Venous leg ulceration can be attributed to reflux, or incompetence, of the valves within the superficial, perforating or deep venous systems. Additionally, obstruction of the deep venous system can also lead to ulceration and difficulty in ulcer healing, despite conservative measures including compression, debridement and wound care.
Dr. Lawrence led a team of venous specialists from 11 institutions across the United States. They evaluated 832 patients who had been treated with compression therapy for at least two months between 2013 and 2017, and determined healing and recurrence rates following various treatment modalities.

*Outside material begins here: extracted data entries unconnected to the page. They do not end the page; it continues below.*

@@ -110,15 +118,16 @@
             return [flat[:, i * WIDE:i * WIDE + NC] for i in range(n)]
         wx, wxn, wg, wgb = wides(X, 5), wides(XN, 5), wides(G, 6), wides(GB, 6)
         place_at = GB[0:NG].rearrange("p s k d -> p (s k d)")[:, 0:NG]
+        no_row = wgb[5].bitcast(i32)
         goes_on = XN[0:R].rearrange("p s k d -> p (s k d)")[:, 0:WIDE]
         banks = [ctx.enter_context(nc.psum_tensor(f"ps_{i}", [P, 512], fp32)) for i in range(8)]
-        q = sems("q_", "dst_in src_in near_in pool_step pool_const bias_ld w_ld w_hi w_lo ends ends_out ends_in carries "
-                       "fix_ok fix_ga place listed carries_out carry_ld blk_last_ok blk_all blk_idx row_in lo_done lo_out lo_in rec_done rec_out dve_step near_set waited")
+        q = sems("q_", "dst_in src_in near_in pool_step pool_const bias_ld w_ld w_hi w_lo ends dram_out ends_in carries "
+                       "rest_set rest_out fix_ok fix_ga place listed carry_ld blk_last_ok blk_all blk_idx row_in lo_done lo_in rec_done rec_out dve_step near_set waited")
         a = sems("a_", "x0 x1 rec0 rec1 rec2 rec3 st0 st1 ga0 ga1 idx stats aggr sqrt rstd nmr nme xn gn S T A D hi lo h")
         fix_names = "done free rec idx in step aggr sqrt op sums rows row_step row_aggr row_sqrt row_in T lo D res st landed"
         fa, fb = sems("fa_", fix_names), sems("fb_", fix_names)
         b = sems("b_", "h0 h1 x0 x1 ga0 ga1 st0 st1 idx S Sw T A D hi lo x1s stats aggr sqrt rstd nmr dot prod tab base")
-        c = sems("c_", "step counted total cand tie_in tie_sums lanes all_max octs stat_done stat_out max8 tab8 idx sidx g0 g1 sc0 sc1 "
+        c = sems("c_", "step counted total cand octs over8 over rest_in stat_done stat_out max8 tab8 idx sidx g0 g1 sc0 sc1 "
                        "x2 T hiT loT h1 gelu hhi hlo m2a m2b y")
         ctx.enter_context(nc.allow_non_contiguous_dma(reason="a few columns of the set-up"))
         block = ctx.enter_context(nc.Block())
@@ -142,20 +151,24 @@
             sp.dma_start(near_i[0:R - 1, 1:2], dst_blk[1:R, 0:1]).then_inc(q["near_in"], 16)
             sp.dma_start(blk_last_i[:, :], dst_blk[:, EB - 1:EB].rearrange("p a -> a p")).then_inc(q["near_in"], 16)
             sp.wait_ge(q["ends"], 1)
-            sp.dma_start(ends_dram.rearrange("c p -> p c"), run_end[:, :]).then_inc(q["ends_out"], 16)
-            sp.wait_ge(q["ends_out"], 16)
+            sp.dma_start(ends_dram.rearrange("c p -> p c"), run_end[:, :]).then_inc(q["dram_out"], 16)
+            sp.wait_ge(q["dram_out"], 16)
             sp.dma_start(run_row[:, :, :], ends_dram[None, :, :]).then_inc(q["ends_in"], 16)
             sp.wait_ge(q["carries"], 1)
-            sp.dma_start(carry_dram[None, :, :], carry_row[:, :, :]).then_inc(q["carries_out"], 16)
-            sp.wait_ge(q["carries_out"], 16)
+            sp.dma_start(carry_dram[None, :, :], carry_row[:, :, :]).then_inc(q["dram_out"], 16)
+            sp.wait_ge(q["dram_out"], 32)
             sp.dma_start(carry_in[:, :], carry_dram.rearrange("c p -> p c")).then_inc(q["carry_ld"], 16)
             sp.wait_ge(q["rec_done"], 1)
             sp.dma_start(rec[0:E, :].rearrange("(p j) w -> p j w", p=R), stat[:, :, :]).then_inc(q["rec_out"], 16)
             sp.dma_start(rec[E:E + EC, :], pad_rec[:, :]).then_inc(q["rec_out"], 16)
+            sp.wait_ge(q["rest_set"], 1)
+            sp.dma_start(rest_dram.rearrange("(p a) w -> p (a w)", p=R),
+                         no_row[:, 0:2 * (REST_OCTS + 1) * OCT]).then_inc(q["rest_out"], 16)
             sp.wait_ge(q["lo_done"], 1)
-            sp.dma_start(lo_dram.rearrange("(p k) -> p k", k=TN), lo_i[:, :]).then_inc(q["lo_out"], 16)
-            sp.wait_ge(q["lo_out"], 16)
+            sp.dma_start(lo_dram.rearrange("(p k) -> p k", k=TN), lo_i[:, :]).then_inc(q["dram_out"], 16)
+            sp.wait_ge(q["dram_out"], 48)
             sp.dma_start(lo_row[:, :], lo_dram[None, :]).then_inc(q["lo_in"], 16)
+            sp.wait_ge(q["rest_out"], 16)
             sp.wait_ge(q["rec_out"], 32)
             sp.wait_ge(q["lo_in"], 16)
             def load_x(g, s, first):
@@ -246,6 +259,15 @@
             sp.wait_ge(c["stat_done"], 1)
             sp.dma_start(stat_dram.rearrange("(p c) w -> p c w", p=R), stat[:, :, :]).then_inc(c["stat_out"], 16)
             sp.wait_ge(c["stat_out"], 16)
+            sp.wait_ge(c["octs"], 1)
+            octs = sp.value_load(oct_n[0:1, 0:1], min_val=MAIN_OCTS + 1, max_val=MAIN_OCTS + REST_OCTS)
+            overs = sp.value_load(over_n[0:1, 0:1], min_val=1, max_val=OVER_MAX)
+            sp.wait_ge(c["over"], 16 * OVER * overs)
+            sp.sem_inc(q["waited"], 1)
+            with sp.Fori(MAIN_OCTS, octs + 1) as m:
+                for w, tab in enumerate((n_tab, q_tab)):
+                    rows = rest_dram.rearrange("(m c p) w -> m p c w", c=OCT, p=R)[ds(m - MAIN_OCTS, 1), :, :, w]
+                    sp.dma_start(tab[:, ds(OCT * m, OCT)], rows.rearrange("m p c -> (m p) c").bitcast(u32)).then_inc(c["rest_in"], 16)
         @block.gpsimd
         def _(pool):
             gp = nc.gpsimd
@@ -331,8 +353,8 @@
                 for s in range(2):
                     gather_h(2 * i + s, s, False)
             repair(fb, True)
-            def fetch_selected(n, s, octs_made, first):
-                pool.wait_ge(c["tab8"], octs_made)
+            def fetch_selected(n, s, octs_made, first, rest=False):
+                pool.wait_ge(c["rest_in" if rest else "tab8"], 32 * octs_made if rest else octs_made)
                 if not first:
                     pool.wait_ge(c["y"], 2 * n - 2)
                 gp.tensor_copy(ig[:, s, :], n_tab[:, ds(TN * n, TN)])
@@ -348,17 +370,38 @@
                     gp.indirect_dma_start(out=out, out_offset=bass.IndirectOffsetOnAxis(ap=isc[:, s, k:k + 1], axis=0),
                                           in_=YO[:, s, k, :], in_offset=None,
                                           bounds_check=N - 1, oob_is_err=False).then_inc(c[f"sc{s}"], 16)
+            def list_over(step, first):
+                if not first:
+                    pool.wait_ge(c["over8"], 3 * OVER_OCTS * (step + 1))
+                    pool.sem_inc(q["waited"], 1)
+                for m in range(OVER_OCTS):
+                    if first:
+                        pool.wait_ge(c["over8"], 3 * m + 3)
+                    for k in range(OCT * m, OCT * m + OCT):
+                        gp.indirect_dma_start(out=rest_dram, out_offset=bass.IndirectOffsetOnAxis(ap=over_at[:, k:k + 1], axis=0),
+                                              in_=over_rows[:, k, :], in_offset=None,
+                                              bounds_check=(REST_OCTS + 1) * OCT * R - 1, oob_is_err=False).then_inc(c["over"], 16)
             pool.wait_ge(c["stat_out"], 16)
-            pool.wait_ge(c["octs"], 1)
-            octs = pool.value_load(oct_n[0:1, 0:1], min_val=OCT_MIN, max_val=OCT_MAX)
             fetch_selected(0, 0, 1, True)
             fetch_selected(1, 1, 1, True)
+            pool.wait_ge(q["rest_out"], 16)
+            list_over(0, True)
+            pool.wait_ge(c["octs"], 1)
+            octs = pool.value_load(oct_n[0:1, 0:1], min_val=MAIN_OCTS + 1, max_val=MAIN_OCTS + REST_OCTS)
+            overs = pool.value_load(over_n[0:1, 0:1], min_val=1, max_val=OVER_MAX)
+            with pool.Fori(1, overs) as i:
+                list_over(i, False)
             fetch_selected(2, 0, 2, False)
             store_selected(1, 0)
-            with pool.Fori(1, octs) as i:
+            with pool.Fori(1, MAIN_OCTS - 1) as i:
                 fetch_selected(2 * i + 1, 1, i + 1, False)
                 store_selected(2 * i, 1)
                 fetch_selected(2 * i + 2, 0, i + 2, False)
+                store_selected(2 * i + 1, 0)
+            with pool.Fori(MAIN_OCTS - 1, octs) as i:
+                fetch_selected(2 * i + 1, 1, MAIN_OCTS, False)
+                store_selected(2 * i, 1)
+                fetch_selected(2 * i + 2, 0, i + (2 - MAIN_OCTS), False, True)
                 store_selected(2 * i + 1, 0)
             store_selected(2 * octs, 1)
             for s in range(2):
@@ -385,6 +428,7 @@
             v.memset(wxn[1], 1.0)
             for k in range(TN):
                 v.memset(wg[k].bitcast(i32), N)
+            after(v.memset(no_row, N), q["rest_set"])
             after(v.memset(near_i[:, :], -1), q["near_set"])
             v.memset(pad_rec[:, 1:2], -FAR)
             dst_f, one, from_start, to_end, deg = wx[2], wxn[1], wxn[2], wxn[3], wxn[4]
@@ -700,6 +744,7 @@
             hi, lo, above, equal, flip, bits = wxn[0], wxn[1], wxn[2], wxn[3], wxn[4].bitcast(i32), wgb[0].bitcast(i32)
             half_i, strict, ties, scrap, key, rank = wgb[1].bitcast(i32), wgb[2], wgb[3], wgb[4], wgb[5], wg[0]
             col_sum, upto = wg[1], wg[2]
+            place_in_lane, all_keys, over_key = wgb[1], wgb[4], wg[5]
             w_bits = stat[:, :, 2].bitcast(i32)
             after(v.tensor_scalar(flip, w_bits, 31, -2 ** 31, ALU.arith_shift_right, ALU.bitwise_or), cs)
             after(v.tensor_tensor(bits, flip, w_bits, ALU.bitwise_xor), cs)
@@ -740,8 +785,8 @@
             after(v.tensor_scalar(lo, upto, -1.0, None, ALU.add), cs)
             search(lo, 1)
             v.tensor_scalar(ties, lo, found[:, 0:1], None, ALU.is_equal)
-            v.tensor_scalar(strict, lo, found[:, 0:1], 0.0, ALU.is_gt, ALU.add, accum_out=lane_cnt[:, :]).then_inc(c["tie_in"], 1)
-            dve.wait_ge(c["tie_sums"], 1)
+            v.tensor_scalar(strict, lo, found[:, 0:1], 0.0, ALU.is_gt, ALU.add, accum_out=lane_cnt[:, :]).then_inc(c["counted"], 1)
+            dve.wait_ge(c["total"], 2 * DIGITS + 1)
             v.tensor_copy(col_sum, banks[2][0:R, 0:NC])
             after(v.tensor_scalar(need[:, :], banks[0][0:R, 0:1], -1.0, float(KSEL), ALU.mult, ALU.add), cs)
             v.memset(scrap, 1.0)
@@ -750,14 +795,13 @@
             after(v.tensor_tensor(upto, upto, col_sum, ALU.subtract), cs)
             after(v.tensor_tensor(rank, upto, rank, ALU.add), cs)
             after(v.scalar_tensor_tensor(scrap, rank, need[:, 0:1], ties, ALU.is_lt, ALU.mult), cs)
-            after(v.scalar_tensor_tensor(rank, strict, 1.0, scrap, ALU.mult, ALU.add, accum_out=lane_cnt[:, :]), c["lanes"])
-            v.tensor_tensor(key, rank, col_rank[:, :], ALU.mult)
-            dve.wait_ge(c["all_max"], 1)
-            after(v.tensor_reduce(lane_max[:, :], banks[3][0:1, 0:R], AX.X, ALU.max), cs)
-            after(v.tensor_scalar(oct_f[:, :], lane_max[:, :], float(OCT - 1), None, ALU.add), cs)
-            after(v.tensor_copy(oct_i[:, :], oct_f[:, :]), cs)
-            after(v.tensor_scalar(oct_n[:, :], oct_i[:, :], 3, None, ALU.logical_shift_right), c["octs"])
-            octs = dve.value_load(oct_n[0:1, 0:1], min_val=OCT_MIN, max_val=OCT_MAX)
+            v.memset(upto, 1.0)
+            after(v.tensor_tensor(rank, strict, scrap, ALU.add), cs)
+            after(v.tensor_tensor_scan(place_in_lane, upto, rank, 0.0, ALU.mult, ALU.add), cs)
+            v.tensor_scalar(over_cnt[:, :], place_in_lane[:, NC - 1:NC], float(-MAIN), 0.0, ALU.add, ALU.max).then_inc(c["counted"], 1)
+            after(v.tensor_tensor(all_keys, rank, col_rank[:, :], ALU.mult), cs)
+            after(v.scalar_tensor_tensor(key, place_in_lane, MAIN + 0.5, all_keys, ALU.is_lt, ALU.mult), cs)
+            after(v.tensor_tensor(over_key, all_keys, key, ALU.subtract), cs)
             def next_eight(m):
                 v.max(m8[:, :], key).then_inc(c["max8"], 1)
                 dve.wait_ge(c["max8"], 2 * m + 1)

Treatment Modalities and Results
Conservative measures (compression, wound care) alone
75 percent at 36 months
15 percent at 24 months
Truncal vein ablation alone
51 percent at 36 months
19 percent at 24 months
Truncal plus perforating vein ablation
68 percent at 36 months
18 percent at 24 months
Deep venous stenting
77 percent at 36 months
27 percent at 36 months
All three procedures
87 percent at 36 months
26 percent at 24 months
“In our study, we found that ulcer size correlated with venous reflux affecting more than one level (perforator, superficial, or deep), and patients having the largest ulcers also had the most significant multilevel disease,” said Dr. Lawrence. “Further, large ulcers are not only more complex, but healing is impacted by ulcer duration, depth, frequency of debridement, and quality of wound care.”
The authors conclude that elimination of truncal and perforating venous reflux, along with correction of deep venous obstruction, significantly contributes to the healing of recalcitrant CLU. They also recommend that evaluation of the deep system for stenosis is often helpful in patients who fail to heal despite correction of superficial venous reflux.